Note for future expansion: this chapter would extend the AEC analysis from software into the services tier. The moats are different in shape (bonding capacity is a Cornered Resource; relationship density is a kind of Process Power; project-data exhaust is a latent Data Flywheel that nobody has activated yet). The most interesting question is whether a GC can build a Data Flywheel on its own project-data exhaust before an AI-native attacker captures the surface from the software side.

Chapter 12 — Accounting (archived)

NetSuite (the complexity whale) vs Intuit (the SMB volume + flywheel) vs the AI-native attackers (Pilot, Puzzle, Brex+Ramp). The interesting question: which segment gets re-shaped first, and which moat decays first under AI pressure?

Note for future expansion: the accounting chapter is the cleanest test of Evaluator Judgment Power as a pricing-surface moat — Pilot's managed-bookkeeping margin is paid for accountability-bearing review, not for the AI doing the books underneath. References to Pilot survive in the Pass 2 chapters on Evaluator Power as illustrative examples; the full war game can rebuild from those threads if needed.

Chapter 13 — AI-native horizontal (archived)

Four attack archetypes, not four companies. (1) Horizontal enterprise knowledge / retrieval (Glean canonical). (2) Vertical workflow co-pilot for high-stakes professional services (Harvey + Sierra) — also where Evaluator Judgment Power matters most as a tested moat. (3) AI-native UX rebuild of an embedded workflow (Cursor). (4) Generative agentic execution layer (Decagon + Crescendo + Clay) — framed as nodes in a federated agent-translator network, not vertically integrated stacks; the moat sits in the specialist node, not the integration.

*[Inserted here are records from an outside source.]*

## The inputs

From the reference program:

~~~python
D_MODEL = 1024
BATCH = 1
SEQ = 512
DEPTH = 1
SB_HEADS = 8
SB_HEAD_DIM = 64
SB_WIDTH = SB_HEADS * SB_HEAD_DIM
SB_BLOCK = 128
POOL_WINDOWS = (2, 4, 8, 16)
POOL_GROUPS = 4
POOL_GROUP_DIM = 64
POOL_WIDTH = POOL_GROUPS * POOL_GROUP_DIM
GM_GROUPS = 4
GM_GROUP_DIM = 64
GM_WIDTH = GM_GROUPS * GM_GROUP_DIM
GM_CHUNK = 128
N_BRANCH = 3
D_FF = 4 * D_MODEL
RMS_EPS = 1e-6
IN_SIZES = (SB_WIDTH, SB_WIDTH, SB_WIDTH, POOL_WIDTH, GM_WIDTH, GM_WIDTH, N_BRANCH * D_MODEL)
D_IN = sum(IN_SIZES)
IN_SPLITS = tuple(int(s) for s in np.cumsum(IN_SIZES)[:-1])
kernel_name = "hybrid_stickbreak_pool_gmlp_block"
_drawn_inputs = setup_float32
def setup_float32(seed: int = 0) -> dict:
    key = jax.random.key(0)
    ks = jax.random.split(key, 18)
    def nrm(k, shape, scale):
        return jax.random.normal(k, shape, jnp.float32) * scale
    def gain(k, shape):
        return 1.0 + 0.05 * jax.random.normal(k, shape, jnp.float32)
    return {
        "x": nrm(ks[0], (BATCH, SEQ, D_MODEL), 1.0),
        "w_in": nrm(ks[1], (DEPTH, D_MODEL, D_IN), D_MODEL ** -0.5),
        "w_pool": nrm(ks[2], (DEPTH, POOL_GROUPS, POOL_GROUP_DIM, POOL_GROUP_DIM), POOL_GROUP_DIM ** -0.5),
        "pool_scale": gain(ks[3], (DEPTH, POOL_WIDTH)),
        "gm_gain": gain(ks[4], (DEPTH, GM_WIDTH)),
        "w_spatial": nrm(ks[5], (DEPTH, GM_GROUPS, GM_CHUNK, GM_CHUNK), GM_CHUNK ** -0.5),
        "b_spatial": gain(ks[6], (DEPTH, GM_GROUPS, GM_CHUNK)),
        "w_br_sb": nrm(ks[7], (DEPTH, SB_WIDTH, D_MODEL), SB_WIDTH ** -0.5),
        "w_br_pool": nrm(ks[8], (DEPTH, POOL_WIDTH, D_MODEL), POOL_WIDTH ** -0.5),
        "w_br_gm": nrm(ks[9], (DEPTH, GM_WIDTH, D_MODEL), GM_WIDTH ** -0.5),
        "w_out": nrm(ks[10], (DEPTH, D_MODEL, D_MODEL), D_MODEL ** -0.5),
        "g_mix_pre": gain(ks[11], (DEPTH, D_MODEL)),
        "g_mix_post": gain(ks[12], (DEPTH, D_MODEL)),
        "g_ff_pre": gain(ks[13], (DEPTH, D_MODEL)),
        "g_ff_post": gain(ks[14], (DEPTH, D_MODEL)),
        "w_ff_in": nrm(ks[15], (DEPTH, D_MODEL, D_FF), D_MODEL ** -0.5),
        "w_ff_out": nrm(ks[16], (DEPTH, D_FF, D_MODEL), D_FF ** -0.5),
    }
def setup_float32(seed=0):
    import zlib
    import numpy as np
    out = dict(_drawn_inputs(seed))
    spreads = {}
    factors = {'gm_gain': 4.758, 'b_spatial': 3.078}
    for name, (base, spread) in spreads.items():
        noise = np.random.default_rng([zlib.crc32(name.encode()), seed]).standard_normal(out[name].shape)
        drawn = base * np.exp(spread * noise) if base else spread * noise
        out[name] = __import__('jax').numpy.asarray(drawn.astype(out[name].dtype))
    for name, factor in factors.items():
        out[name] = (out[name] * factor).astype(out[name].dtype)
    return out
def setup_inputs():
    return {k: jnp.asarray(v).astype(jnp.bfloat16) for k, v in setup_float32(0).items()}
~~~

Are they building durable moats or running an arbitrage on incumbent slowness?

AI-native horizontal — four attack archetypes (archived)

  1. Horizontal enterprise knowledge / retrieval layer. Canonical: Glean. Variant inside the same archetype: Hebbia (specialized document-retrieval flywheel). Attack vector: index-everything-with-permission-aware retrieval, building a data flywheel of organizational context.
  2. Vertical workflow co-pilot for high-stakes professional services. Harvey (legal) + Sierra (CX), bundled. Attack vector: domain-specific data + evals + workflow integration that compounds with usage.
  3. AI-native UX rebuild of an embedded workflow. Canonical: Cursor. Attack vector: AI-native UX rebuild that compresses procedural switching costs by being so much better at the core loop that re-training pays for itself in weeks.
  4. Generative agentic execution layer — node in a federated agent-translator network. Decagon + Crescendo + Clay, bundled. Attack vector: agents that take action on behalf of the user, accumulating workflow lock-in via tool-graph memory, escalation patterns, and learned outcome calibration. Re: codesign-thesis claim #5 — these are not verticalized end-to-end stacks; they're specialist nodes that win by being deeper at one job than the surrounding agent-translator network can route around. The moat sits in the node (its data, its evaluator, its escalation calibration), not in the integration. The translator/coordination layer commoditizes on top of MCP-style protocols.

Open question Q1 — Cursor as its own archetype (archived)

Originally posed during the AI-native horizontal chapter framing. Preserved here in case the AI-native horizontal chapter is reactivated in Pass 3.

Q1. Should “AI-native UX rebuild” be its own archetype, or fold into “vertical workflow co-pilot”?

Cursor's attack vector is mechanically distinct from Harvey/Sierra — it's not about domain-specific data + evals (Cursor's data flywheel is shallow vs. its UX moat); it's about being so much better at the core loop that procedural switching costs collapse. Recommendation: keep Cursor as its own archetype. The “switching-cost compression by 10x UX” attack vector deserves its own treatment because it's the single archetype most commonly conflated with technical differentiation, and it's the one most often wrong in defensibility analysis. (If you'd rather collapse it, fallback is to add a 5th archetype: “specialized data-acquisition flywheel” via Hebbia.)